Aside from a very dramatic increase in prices at the checkout stand, we would all have to kiss the majority of fast-food and other restaurant chains goodbye (perhaps not such a bad thing). When I was 7 years old, getting a bucket of Kentucky Fried Chicken was a big deal even for my blue-collar, union-wage grandparents. I can only imagine what it would cost in Mr. Pyle's world, assuming it would exist at all. And with all due respect, his solutions are bunk. There has to be a happy medium between ConAgra and Auntie Em, and we'd better find it soon.
-- Rob Anderson
One alternative to buying local agricultural products worth considering is growing more of your own food -- and I'm not just talking about a tomato plant in a pot on the patio.
Granted, it's not practical in urban areas, but raising a half-dozen chickens in the backyard for organic, cage-free eggs is a lot less difficult and takes a lot less space than people realize.

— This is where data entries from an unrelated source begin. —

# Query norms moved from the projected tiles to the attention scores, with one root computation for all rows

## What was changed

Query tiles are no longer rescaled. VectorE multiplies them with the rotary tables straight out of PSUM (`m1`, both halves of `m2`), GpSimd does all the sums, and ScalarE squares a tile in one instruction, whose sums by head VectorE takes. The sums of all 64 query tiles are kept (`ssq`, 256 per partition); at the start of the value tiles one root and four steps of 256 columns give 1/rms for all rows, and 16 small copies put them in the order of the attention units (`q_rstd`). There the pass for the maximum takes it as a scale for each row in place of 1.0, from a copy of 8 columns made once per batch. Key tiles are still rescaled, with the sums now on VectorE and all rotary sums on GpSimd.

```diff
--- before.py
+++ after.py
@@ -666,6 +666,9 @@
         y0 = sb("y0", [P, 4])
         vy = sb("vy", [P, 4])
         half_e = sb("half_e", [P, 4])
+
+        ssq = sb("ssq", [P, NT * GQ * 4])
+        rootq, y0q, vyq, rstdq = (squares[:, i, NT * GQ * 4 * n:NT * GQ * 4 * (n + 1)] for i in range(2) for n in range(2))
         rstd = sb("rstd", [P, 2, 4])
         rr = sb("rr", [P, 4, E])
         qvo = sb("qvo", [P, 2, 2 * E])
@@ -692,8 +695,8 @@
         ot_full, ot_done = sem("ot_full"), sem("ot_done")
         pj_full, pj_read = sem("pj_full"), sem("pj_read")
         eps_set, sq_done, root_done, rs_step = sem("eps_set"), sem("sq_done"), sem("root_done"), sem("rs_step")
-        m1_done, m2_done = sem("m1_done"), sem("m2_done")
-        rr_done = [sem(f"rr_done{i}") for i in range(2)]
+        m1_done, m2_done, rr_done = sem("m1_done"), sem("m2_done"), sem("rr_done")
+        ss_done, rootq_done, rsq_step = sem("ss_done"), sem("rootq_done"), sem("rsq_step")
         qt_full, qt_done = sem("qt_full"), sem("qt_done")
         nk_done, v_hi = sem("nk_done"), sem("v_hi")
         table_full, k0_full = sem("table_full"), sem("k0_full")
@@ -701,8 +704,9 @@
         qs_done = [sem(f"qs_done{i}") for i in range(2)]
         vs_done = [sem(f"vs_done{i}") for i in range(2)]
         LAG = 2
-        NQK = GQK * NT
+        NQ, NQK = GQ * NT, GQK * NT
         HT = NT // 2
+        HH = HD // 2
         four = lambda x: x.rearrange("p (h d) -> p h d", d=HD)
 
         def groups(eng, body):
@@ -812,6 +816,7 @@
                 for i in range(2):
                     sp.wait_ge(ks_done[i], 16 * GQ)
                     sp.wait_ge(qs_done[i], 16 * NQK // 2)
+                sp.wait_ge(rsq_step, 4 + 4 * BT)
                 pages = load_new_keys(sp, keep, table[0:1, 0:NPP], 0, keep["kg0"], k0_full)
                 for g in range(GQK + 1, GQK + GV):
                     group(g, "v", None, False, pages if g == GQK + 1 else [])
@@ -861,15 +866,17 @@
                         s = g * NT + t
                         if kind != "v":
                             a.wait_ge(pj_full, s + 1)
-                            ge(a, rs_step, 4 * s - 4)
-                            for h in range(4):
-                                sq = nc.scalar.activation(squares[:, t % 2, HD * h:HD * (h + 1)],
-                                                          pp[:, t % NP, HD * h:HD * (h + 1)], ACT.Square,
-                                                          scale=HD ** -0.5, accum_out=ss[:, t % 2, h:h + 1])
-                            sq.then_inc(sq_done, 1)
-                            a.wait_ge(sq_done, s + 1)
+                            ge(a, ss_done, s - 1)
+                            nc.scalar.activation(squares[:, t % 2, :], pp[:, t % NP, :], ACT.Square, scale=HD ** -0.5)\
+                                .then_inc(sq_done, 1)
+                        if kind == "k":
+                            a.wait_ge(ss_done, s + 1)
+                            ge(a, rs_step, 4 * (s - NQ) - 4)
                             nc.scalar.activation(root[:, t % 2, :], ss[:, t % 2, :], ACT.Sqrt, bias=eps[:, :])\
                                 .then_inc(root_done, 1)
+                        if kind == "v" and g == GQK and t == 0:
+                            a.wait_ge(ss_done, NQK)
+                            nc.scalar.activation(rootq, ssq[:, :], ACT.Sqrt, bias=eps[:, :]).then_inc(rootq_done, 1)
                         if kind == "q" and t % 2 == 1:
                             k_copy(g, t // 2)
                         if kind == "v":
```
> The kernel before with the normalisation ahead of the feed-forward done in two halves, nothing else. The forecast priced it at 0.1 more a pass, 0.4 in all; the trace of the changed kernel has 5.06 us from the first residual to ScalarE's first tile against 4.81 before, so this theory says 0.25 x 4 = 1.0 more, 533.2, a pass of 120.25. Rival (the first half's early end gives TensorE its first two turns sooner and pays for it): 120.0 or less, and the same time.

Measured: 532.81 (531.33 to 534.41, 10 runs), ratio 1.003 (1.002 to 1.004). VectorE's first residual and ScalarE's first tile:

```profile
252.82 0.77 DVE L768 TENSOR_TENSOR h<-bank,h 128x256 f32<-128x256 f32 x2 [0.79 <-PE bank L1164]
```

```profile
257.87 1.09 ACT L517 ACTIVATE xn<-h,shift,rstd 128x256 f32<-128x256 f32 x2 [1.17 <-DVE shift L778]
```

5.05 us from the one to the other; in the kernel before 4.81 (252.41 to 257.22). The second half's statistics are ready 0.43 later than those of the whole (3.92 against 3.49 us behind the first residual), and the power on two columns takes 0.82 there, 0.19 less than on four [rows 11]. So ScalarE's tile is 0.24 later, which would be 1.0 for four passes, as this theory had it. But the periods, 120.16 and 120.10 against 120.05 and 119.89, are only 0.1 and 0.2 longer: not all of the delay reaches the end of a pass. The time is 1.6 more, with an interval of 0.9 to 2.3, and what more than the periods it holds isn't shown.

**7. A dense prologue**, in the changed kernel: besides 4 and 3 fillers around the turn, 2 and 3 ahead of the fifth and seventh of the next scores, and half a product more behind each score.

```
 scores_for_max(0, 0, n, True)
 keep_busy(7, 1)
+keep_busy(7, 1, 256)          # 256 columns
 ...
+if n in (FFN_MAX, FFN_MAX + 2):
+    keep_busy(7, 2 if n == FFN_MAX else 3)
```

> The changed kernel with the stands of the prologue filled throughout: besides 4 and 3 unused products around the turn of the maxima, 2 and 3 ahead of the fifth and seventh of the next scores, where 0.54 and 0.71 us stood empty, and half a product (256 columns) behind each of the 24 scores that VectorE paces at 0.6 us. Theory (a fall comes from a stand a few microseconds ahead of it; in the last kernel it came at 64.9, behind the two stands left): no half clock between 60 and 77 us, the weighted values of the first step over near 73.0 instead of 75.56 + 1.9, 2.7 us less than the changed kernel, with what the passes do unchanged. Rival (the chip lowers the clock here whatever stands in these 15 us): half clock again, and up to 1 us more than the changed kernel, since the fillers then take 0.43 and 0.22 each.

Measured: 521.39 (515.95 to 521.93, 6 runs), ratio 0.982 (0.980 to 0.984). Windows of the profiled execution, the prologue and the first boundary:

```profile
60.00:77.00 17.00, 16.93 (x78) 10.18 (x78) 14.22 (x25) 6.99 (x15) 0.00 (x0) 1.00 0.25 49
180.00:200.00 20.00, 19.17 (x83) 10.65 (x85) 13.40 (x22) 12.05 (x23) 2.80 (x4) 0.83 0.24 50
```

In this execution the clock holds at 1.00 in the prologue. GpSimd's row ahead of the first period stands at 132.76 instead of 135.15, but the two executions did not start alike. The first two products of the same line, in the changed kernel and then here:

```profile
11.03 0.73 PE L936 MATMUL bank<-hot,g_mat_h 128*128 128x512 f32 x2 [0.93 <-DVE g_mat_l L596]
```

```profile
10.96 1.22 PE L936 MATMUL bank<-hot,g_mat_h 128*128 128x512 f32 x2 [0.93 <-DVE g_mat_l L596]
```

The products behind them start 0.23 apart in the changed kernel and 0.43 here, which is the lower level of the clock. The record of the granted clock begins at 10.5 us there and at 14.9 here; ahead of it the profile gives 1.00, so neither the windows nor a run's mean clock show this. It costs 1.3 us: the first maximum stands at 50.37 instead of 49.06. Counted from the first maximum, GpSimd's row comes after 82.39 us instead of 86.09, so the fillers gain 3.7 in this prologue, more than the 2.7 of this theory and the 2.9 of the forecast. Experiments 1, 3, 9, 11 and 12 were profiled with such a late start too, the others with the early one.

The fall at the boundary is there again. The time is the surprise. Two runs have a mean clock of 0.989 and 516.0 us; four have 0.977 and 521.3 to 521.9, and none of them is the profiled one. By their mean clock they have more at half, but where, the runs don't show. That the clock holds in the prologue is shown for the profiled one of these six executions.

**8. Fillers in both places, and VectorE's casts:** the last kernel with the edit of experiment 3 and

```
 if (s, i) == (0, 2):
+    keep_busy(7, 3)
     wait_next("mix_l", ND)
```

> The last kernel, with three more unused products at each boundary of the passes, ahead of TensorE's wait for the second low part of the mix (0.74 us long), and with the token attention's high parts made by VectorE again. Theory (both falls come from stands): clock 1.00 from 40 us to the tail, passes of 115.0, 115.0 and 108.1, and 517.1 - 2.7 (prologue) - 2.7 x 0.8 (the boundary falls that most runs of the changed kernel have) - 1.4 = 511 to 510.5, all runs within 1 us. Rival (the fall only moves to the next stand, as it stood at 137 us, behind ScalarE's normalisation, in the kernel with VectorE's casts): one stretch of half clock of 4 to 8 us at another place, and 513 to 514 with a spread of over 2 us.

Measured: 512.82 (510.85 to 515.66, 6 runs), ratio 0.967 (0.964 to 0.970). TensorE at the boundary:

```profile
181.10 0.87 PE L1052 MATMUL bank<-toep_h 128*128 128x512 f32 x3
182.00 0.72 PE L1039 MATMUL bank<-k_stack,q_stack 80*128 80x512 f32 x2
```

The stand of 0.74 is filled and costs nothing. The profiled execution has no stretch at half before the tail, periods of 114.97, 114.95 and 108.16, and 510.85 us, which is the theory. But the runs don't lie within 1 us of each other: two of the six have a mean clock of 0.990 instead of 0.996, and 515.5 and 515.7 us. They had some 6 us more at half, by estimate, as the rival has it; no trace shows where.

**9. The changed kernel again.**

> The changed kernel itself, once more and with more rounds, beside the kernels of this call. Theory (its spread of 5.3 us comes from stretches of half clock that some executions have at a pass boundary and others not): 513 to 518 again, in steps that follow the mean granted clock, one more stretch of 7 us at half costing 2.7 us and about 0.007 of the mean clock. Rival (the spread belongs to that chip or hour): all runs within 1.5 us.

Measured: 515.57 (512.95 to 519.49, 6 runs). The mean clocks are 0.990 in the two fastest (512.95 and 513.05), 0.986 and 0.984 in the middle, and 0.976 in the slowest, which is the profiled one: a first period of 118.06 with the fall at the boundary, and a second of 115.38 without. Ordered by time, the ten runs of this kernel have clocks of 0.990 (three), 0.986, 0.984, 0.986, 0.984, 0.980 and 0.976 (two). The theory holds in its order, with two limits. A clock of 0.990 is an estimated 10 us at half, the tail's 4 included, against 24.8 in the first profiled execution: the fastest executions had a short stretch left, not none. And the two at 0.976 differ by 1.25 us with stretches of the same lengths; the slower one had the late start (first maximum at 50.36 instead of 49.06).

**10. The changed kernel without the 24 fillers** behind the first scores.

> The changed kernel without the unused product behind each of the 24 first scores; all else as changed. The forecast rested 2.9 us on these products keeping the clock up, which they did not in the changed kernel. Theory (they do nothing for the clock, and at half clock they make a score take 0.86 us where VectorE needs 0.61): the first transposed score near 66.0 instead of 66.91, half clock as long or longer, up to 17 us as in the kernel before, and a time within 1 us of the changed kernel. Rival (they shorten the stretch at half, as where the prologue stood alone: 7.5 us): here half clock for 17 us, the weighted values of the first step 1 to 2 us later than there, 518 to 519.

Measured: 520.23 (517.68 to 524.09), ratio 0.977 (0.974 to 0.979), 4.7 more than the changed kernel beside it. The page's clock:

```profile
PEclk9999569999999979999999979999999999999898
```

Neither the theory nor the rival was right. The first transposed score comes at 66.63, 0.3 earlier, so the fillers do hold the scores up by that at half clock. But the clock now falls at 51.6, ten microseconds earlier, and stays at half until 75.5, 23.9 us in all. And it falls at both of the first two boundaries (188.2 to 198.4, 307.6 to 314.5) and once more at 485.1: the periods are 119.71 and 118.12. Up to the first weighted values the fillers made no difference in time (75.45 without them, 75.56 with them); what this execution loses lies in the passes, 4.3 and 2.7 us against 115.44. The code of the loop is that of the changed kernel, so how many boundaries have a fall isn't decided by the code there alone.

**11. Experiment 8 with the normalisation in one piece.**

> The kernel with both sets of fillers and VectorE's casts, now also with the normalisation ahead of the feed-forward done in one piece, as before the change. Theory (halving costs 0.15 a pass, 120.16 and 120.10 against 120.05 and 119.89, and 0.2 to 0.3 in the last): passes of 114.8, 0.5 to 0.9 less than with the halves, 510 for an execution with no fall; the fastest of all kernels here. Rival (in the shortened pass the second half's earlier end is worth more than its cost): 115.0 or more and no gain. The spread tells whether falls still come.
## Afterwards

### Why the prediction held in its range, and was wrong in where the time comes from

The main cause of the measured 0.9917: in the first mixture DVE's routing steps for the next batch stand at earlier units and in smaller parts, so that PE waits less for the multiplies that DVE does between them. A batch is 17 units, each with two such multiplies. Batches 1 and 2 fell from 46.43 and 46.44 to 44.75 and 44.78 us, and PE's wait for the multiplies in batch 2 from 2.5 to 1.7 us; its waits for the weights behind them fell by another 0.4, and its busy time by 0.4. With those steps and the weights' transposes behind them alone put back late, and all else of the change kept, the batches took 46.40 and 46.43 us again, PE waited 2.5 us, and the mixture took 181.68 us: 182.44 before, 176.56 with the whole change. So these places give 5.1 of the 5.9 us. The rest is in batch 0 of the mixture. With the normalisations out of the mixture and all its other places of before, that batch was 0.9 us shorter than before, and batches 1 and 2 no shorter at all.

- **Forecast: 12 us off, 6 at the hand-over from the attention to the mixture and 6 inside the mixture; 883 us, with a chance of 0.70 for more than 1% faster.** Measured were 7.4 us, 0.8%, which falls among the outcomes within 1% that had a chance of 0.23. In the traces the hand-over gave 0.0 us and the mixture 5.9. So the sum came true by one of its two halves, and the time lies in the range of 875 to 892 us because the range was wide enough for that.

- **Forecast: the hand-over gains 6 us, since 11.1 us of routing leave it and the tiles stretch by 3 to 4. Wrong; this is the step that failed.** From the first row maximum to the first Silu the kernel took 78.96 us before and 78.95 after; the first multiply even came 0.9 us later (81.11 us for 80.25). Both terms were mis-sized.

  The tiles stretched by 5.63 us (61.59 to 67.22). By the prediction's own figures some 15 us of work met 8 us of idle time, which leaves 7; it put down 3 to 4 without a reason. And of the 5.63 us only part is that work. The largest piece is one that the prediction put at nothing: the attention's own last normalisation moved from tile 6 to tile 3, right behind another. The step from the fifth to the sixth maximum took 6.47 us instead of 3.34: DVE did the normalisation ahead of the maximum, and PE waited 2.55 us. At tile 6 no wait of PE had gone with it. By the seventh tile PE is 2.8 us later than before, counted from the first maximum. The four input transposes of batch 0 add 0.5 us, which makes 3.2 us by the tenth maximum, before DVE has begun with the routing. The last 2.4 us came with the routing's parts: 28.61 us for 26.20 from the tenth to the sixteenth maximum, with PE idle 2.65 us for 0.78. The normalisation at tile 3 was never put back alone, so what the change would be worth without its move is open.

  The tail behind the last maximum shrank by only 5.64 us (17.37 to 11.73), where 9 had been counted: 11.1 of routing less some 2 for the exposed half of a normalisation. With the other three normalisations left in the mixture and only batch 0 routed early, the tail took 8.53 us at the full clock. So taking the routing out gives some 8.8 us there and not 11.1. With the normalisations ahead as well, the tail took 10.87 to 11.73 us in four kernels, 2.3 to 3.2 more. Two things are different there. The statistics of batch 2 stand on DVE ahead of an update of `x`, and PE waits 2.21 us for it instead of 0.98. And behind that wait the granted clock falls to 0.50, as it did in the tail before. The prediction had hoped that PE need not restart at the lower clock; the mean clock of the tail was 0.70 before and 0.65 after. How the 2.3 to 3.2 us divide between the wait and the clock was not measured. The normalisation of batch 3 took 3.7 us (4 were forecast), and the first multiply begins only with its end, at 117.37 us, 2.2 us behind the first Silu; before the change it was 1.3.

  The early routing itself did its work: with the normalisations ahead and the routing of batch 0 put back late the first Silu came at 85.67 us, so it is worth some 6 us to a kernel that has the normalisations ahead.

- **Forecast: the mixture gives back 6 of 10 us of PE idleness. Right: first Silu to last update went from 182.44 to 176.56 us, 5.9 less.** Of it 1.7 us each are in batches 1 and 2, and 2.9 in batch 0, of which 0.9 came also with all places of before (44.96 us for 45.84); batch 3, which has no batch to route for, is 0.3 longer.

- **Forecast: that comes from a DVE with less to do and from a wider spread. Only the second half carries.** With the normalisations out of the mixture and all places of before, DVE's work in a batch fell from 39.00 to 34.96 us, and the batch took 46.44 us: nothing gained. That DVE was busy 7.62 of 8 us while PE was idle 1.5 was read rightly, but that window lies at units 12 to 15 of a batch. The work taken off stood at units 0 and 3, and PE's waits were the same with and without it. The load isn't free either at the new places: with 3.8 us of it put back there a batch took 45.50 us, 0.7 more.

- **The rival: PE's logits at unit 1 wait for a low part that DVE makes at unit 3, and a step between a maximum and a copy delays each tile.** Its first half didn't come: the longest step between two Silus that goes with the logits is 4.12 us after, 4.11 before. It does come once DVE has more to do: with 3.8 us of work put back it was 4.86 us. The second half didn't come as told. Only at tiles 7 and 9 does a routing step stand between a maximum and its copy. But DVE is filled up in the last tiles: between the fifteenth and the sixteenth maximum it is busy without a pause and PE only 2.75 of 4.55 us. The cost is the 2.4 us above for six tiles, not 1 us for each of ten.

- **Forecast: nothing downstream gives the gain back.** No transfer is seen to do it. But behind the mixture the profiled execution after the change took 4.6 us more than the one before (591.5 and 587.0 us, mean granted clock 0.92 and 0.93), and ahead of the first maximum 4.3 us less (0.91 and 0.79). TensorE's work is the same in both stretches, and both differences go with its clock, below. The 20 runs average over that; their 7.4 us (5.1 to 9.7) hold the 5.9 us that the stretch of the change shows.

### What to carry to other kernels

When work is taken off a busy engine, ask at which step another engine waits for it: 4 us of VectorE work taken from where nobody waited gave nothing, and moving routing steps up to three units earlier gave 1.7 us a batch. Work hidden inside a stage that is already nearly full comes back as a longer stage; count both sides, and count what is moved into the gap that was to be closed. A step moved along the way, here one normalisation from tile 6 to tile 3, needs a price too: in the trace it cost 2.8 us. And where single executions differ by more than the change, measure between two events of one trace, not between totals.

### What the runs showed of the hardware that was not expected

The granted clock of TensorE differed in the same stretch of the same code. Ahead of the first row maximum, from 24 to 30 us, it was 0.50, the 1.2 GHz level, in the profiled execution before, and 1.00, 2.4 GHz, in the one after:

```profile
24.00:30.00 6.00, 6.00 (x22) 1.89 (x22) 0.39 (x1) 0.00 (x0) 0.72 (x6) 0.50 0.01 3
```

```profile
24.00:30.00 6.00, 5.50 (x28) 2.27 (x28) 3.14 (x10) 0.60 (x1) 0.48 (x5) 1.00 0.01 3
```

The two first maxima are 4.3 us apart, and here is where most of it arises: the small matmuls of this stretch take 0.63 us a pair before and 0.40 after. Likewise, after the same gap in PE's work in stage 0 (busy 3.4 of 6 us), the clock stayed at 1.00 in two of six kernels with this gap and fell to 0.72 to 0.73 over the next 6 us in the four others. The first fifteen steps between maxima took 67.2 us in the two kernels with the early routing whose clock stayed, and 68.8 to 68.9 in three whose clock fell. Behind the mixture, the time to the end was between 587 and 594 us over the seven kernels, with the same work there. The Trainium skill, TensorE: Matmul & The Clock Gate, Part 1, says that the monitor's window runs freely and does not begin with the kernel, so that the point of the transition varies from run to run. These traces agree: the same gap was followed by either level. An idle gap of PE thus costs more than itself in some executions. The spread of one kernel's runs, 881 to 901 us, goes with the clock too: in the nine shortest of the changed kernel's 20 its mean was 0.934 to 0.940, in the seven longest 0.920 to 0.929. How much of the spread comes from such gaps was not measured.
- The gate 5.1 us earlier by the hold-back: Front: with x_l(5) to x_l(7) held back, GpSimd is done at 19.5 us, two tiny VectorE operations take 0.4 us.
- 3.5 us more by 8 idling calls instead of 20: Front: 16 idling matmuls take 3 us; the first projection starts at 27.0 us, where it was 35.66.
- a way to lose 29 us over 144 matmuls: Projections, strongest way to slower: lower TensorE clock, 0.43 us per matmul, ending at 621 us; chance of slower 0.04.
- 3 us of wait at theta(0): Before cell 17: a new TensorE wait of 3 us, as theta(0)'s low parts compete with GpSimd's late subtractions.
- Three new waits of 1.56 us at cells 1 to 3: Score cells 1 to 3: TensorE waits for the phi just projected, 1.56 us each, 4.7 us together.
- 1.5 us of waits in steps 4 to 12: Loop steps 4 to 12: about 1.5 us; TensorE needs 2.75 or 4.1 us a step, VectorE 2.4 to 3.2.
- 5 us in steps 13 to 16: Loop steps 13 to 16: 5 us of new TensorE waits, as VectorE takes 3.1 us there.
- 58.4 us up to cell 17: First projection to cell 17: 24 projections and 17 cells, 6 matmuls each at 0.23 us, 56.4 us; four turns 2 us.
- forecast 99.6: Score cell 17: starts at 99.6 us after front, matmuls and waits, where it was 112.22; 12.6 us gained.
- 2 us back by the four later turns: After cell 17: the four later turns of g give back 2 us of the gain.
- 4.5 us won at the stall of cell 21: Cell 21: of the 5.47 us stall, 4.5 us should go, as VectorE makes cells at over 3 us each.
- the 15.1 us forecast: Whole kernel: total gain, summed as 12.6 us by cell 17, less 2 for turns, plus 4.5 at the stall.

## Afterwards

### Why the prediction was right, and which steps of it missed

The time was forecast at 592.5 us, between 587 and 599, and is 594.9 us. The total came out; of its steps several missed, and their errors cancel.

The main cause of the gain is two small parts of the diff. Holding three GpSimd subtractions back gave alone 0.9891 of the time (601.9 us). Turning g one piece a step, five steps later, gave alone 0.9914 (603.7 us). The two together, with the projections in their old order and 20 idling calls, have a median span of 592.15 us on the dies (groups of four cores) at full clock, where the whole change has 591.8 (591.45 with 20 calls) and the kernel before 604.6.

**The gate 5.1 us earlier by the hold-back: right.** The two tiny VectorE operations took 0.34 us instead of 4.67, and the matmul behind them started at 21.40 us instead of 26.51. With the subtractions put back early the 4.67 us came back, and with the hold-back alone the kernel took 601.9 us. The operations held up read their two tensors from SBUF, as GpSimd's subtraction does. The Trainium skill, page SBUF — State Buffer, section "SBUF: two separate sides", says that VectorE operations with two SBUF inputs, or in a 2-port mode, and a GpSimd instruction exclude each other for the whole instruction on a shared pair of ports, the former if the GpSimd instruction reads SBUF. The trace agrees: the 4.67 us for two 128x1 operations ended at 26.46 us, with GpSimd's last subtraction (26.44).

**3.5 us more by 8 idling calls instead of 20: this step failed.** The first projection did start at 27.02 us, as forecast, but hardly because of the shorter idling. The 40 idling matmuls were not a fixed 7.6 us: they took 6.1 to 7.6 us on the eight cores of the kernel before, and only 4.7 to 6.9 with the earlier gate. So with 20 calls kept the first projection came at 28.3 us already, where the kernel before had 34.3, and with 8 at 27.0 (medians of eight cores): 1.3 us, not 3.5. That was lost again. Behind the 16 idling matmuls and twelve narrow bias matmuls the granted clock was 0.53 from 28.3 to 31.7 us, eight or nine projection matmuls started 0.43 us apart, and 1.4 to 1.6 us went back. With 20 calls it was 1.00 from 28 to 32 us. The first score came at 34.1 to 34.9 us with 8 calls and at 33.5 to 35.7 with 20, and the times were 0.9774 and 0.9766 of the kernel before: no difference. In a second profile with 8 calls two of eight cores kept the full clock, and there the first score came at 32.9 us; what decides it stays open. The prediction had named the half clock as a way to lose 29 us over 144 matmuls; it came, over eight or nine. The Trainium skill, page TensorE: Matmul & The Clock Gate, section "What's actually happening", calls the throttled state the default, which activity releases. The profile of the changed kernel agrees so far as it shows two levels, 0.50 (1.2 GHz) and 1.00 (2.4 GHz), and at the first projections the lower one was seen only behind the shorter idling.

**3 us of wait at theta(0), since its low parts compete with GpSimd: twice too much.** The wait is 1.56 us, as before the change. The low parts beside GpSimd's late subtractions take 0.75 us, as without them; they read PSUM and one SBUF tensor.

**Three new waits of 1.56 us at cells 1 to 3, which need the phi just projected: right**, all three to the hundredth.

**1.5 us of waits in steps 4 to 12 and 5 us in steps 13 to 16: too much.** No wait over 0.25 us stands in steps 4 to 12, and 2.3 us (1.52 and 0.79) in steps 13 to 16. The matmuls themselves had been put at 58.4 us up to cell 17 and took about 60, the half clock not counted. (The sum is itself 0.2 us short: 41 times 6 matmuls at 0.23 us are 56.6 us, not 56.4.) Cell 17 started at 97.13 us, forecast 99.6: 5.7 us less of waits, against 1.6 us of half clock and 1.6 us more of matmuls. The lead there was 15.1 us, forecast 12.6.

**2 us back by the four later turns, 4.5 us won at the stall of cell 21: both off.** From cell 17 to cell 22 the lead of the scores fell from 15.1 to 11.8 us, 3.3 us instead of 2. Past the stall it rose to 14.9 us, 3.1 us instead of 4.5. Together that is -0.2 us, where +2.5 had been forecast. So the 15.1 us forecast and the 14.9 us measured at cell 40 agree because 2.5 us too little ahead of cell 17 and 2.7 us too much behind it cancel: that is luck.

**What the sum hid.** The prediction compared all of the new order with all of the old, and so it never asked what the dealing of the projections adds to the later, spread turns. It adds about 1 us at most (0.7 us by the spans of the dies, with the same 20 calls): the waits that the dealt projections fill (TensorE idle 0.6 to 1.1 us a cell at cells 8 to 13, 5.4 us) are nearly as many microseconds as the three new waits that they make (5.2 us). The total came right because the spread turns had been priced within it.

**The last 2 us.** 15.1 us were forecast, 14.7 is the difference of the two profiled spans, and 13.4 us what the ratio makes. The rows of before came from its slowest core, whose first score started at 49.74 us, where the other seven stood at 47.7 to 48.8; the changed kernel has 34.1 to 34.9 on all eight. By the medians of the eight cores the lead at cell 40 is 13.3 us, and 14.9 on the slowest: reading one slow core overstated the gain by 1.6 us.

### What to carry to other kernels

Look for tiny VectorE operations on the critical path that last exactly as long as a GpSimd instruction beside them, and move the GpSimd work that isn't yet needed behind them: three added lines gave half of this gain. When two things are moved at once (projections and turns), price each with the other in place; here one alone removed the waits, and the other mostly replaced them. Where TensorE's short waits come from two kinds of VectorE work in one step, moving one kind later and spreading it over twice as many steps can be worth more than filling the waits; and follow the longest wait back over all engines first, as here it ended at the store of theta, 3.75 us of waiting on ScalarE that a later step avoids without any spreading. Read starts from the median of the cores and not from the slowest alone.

Many people enthusiastically plant and tend a little 8-by-10-foot garden in the backyard but never even consider that they could get all the eggs they'd ever need or want in the same amount of space, deriving more nutritional value from eggs than they'd ever get from a few herbs and a hill of summer squash.
Plus, once you've had fresh, you'll never go back to old, bland factory-farm eggs!
-- Todd Quinn
I don't understand how removing "subsidies" and attempts to limit production will raise prices. Removing subsidies and controls were at the heart of the Freedom to Farm Act, which had the announced intent of raising production, which it did, and crashing commodity prices, which it also did. The Republicans at first loved it, then blamed it on Bill Clinton and scrapped it, and now talk of bringing it back.
I don't see how third-world countries can expect to sell their agricultural products at high prices in a free market, and then convert their income to purchases of cheaply priced foods in the same markets. The only example that fits that scheme would seem to be Afghanistan, which has a booming cash crop of opium poppies. Are those profits being used to provide ample foodstuffs for the Afghan people?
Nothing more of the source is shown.